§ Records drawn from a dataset
-=-=-=-=-

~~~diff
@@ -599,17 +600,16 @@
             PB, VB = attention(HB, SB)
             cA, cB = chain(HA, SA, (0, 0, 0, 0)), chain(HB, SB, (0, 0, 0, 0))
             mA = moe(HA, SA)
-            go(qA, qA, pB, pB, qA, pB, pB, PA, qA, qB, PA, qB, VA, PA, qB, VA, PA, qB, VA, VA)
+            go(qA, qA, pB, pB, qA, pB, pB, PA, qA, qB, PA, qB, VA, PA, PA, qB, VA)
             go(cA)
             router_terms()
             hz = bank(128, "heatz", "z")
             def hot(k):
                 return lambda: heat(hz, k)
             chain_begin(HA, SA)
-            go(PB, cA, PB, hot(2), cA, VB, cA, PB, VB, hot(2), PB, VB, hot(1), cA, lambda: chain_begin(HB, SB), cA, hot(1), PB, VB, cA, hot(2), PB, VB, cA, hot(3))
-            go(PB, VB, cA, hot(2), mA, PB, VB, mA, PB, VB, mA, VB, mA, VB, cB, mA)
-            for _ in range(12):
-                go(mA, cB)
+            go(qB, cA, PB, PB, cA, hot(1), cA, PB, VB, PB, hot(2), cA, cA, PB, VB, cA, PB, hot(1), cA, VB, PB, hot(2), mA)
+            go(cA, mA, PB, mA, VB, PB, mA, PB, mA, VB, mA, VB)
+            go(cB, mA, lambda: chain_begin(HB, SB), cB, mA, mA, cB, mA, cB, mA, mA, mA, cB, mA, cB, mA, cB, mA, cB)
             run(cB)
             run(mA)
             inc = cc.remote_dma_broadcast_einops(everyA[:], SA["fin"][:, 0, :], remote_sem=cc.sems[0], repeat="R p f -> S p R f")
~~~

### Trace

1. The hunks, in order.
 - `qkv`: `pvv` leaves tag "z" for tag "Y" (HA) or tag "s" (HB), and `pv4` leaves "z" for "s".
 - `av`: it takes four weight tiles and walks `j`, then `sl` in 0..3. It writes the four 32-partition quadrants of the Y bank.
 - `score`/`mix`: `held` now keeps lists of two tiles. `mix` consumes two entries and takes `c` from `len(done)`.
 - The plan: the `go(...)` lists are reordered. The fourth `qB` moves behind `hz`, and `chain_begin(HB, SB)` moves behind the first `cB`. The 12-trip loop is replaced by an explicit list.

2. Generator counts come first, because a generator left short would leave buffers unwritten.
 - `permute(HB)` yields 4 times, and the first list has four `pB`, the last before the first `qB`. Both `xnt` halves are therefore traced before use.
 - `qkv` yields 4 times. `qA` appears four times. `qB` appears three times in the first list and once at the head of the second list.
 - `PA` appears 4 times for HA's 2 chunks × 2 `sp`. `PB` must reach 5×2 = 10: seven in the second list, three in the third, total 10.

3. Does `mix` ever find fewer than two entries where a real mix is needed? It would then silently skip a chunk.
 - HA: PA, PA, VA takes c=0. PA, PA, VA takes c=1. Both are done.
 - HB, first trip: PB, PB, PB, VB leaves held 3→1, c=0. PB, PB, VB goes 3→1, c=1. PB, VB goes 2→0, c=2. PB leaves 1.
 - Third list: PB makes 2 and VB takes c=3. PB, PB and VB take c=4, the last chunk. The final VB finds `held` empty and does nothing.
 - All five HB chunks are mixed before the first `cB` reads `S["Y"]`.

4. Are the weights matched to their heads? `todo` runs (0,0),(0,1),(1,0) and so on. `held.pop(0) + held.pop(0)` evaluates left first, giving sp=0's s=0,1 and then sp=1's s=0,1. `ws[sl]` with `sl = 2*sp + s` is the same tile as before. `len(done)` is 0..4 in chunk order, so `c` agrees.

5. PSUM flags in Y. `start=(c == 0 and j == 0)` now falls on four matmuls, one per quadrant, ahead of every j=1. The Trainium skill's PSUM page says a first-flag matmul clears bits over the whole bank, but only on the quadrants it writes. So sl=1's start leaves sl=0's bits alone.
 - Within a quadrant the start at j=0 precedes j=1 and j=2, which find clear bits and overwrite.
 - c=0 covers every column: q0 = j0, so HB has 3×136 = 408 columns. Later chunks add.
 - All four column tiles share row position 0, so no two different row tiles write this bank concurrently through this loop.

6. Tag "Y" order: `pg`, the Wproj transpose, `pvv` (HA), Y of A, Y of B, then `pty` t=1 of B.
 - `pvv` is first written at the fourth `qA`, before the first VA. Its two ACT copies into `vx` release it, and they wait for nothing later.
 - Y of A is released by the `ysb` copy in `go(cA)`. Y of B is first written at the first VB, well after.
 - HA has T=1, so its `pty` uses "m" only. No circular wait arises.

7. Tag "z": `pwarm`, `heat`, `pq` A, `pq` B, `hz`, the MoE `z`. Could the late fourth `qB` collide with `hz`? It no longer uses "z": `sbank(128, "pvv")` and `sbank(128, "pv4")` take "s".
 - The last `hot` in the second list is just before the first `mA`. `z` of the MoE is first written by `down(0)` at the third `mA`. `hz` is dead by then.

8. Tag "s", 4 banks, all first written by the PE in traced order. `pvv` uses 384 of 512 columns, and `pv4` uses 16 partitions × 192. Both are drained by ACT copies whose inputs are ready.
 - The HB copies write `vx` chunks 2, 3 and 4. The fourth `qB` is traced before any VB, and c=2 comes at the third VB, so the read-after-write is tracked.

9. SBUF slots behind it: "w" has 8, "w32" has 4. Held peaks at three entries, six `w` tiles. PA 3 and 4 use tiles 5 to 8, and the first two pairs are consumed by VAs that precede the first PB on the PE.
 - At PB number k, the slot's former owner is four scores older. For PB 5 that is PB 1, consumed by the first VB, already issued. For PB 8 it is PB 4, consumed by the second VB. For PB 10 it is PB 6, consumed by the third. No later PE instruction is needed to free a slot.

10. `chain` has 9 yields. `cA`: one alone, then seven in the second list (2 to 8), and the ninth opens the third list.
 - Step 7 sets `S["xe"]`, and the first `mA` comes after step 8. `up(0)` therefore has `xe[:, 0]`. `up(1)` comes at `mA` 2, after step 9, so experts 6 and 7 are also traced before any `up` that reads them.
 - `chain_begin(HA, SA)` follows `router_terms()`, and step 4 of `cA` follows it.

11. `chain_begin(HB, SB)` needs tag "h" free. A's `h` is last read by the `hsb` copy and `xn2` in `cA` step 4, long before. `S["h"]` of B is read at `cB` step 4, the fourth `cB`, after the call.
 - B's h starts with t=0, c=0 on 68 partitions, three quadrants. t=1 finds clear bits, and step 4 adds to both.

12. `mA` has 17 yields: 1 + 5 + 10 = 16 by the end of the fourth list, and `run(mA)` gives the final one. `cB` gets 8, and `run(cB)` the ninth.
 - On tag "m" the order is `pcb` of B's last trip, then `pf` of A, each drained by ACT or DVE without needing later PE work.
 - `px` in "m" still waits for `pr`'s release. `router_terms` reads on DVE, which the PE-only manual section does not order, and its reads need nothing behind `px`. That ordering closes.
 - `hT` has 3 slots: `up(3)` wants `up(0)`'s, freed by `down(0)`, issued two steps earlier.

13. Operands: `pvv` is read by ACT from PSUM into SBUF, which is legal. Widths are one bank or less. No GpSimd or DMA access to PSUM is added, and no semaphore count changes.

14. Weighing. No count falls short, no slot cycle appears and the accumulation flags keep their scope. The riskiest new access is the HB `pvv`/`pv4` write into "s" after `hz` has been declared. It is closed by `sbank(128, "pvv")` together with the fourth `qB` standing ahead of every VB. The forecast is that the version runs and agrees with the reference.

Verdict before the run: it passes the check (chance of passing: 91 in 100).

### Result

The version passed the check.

-=-=-=-=-

§ WORK TO BE COMPLETED
Each line of the data must be set down again as it is.

§ PROBLEM SOLUTION
~~~diff
@@ -599,17 +600,16 @@
             PB, VB = attention(HB, SB)
             cA, cB = chain(HA, SA, (0, 0, 0, 0)), chain(HB, SB, (0, 0, 0, 0))
             mA = moe(HA, SA)
-            go(qA, qA, pB, pB, qA, pB, pB, PA, qA, qB, PA, qB, VA, PA, qB, VA, PA, qB, VA, VA)
+            go(qA, qA, pB, pB, qA, pB, pB, PA, qA, qB, PA, qB, VA, PA, PA, qB, VA)
             go(cA)
             router_terms()
             hz = bank(128, "heatz", "z")
             def hot(k):
                 return lambda: heat(hz, k)
             chain_begin(HA, SA)
-            go(PB, cA, PB, hot(2), cA, VB, cA, PB, VB, hot(2), PB, VB, hot(1), cA, lambda: chain_begin(HB, SB), cA, hot(1), PB, VB, cA, hot(2), PB, VB, cA, hot(3))
-            go(PB, VB, cA, hot(2), mA, PB, VB, mA, PB, VB, mA, VB, mA, VB, cB, mA)
-            for _ in range(12):
-                go(mA, cB)
+            go(qB, cA, PB, PB, cA, hot(1), cA, PB, VB, PB, hot(2), cA, cA, PB, VB, cA, PB, hot(1), cA, VB, PB, hot(2), mA)
+            go(cA, mA, PB, mA, VB, PB, mA, PB, mA, VB, mA, VB)
+            go(cB, mA, lambda: chain_begin(HB, SB), cB, mA, mA, cB, mA, cB, mA, mA, mA, cB, mA, cB, mA, cB, mA, cB)
             run(cB)
             run(mA)
             inc = cc.remote_dma_broadcast_einops(everyA[:], SA["fin"][:, 0, :], remote_sem=cc.sems[0], repeat="R p f -> S p R f")
~~~

### Trace

1. The hunks, in order.
 - `qkv`: `pvv` leaves tag "z" for tag "Y" (HA) or tag "s" (HB), and `pv4` leaves "z" for "s".
 - `av`: it takes four weight tiles and walks `j`, then `sl` in 0..3. It writes the four 32-partition quadrants of the Y bank.
 - `score`/`mix`: `held` now keeps lists of two tiles. `mix` consumes two entries and takes `c` from `len(done)`.
 - The plan: the `go(...)` lists are reordered. The fourth `qB` moves behind `hz`, and `chain_begin(HB, SB)` moves behind the first `cB`. The 12-trip loop is replaced by an explicit list.

2. Generator counts come first, because a generator left short would leave buffers unwritten.
 - `permute(HB)` yields 4 times, and the first list has four `pB`, the last before the first `qB`. Both `xnt` halves are therefore traced before use.
 - `qkv` yields 4 times. `qA` appears four times. `qB` appears three times in the first list and once at the head of the second list.
 - `PA` appears 4 times for HA's 2 chunks × 2 `sp`. `PB` must reach 5×2 = 10: seven in the second list, three in the third, total 10.

3. Does `mix` ever find fewer than two entries where a real mix is needed? It would then silently skip a chunk.
 - HA: PA, PA, VA takes c=0. PA, PA, VA takes c=1. Both are done.
 - HB, first trip: PB, PB, PB, VB leaves held 3→1, c=0. PB, PB, VB goes 3→1, c=1. PB, VB goes 2→0, c=2. PB leaves 1.
 - Third list: PB makes 2 and VB takes c=3. PB, PB and VB take c=4, the last chunk. The final VB finds `held` empty and does nothing.
 - All five HB chunks are mixed before the first `cB` reads `S["Y"]`.

4. Are the weights matched to their heads? `todo` runs (0,0),(0,1),(1,0) and so on. `held.pop(0) + held.pop(0)` evaluates left first, giving sp=0's s=0,1 and then sp=1's s=0,1. `ws[sl]` with `sl = 2*sp + s` is the same tile as before. `len(done)` is 0..4 in chunk order, so `c` agrees.

5. PSUM flags in Y. `start=(c == 0 and j == 0)` now falls on four matmuls, one per quadrant, ahead of every j=1. The Trainium skill's PSUM page says a first-flag matmul clears bits over the whole bank, but only on the quadrants it writes. So sl=1's start leaves sl=0's bits alone.
 - Within a quadrant the start at j=0 precedes j=1 and j=2, which find clear bits and overwrite.
 - c=0 covers every column: q0 = j0, so HB has 3×136 = 408 columns. Later chunks add.
 - All four column tiles share row position 0, so no two different row tiles write this bank concurrently through this loop.

6. Tag "Y" order: `pg`, the Wproj transpose, `pvv` (HA), Y of A, Y of B, then `pty` t=1 of B.
 - `pvv` is first written at the fourth `qA`, before the first VA. Its two ACT copies into `vx` release it, and they wait for nothing later.
 - Y of A is released by the `ysb` copy in `go(cA)`. Y of B is first written at the first VB, well after.
 - HA has T=1, so its `pty` uses "m" only. No circular wait arises.

7. Tag "z": `pwarm`, `heat`, `pq` A, `pq` B, `hz`, the MoE `z`. Could the late fourth `qB` collide with `hz`? It no longer uses "z": `sbank(128, "pvv")` and `sbank(128, "pv4")` take "s".
 - The last `hot` in the second list is just before the first `mA`. `z` of the MoE is first written by `down(0)` at the third `mA`. `hz` is dead by then.

8. Tag "s", 4 banks, all first written by the PE in traced order. `pvv` uses 384 of 512 columns, and `pv4` uses 16 partitions × 192. Both are drained by ACT copies whose inputs are ready.
 - The HB copies write `vx` chunks 2, 3 and 4. The fourth `qB` is traced before any VB, and c=2 comes at the third VB, so the read-after-write is tracked.

9. SBUF slots behind it: "w" has 8, "w32" has 4. Held peaks at three entries, six `w` tiles. PA 3 and 4 use tiles 5 to 8, and the first two pairs are consumed by VAs that precede the first PB on the PE.
 - At PB number k, the slot's former owner is four scores older. For PB 5 that is PB 1, consumed by the first VB, already issued. For PB 8 it is PB 4, consumed by the second VB. For PB 10 it is PB 6, consumed by the third. No later PE instruction is needed to free a slot.

10. `chain` has 9 yields. `cA`: one alone, then seven in the second list (2 to 8), and the ninth opens the third list.
 - Step 7 sets `S["xe"]`, and the first `mA` comes after step 8. `up(0)` therefore has `xe[:, 0]`. `up(1)` comes at `mA` 2, after step 9, so experts 6 and 7 are also traced before any `up` that reads them.
 - `chain_begin(HA, SA)` follows `router_terms()`, and step 4 of `cA` follows it.

11. `chain_begin(HB, SB)` needs tag "h" free. A's `h` is last read by the `hsb` copy and `xn2` in `cA` step 4, long before. `S["h"]` of B is read at `cB` step 4, the fourth `cB`, after the call.
 - B's h starts with t=0, c=0 on 68 partitions, three quadrants. t=1 finds clear bits, and step 4 adds to both.

12. `mA` has 17 yields: 1 + 5 + 10 = 16 by the end of the fourth list, and `run(mA)` gives the final one. `cB` gets 8, and `run(cB)` the ninth.
 - On tag "m" the order is `pcb` of B's last trip, then `pf` of A, each drained by ACT or DVE without needing later PE work.
 - `px` in "m" still waits for `pr`'s release. `router_terms` reads on DVE, which the PE-only manual section does not order, and its reads need nothing behind `px`. That ordering closes.
 - `hT` has 3 slots: `up(3)` wants `up(0)`'s, freed by `down(0)`, issued two steps earlier.

13. Operands: `pvv` is read by ACT from PSUM into SBUF, which is legal. Widths are one bank or less. No GpSimd or DMA access to PSUM is added, and no semaphore count changes.

14. Weighing. No count falls short, no slot cycle appears and the accumulation flags keep their scope. The riskiest new access is the HB `pvv`/`pv4` write into "s" after `hz` has been declared. It is closed by `sbank(128, "pvv")` together with the fourth `qB` standing ahead of every VB. The forecast is that the version runs and agrees with the reference.

Verdict before the run: it passes the check (chance of passing: 91 in 100).

### Result

The version passed the check.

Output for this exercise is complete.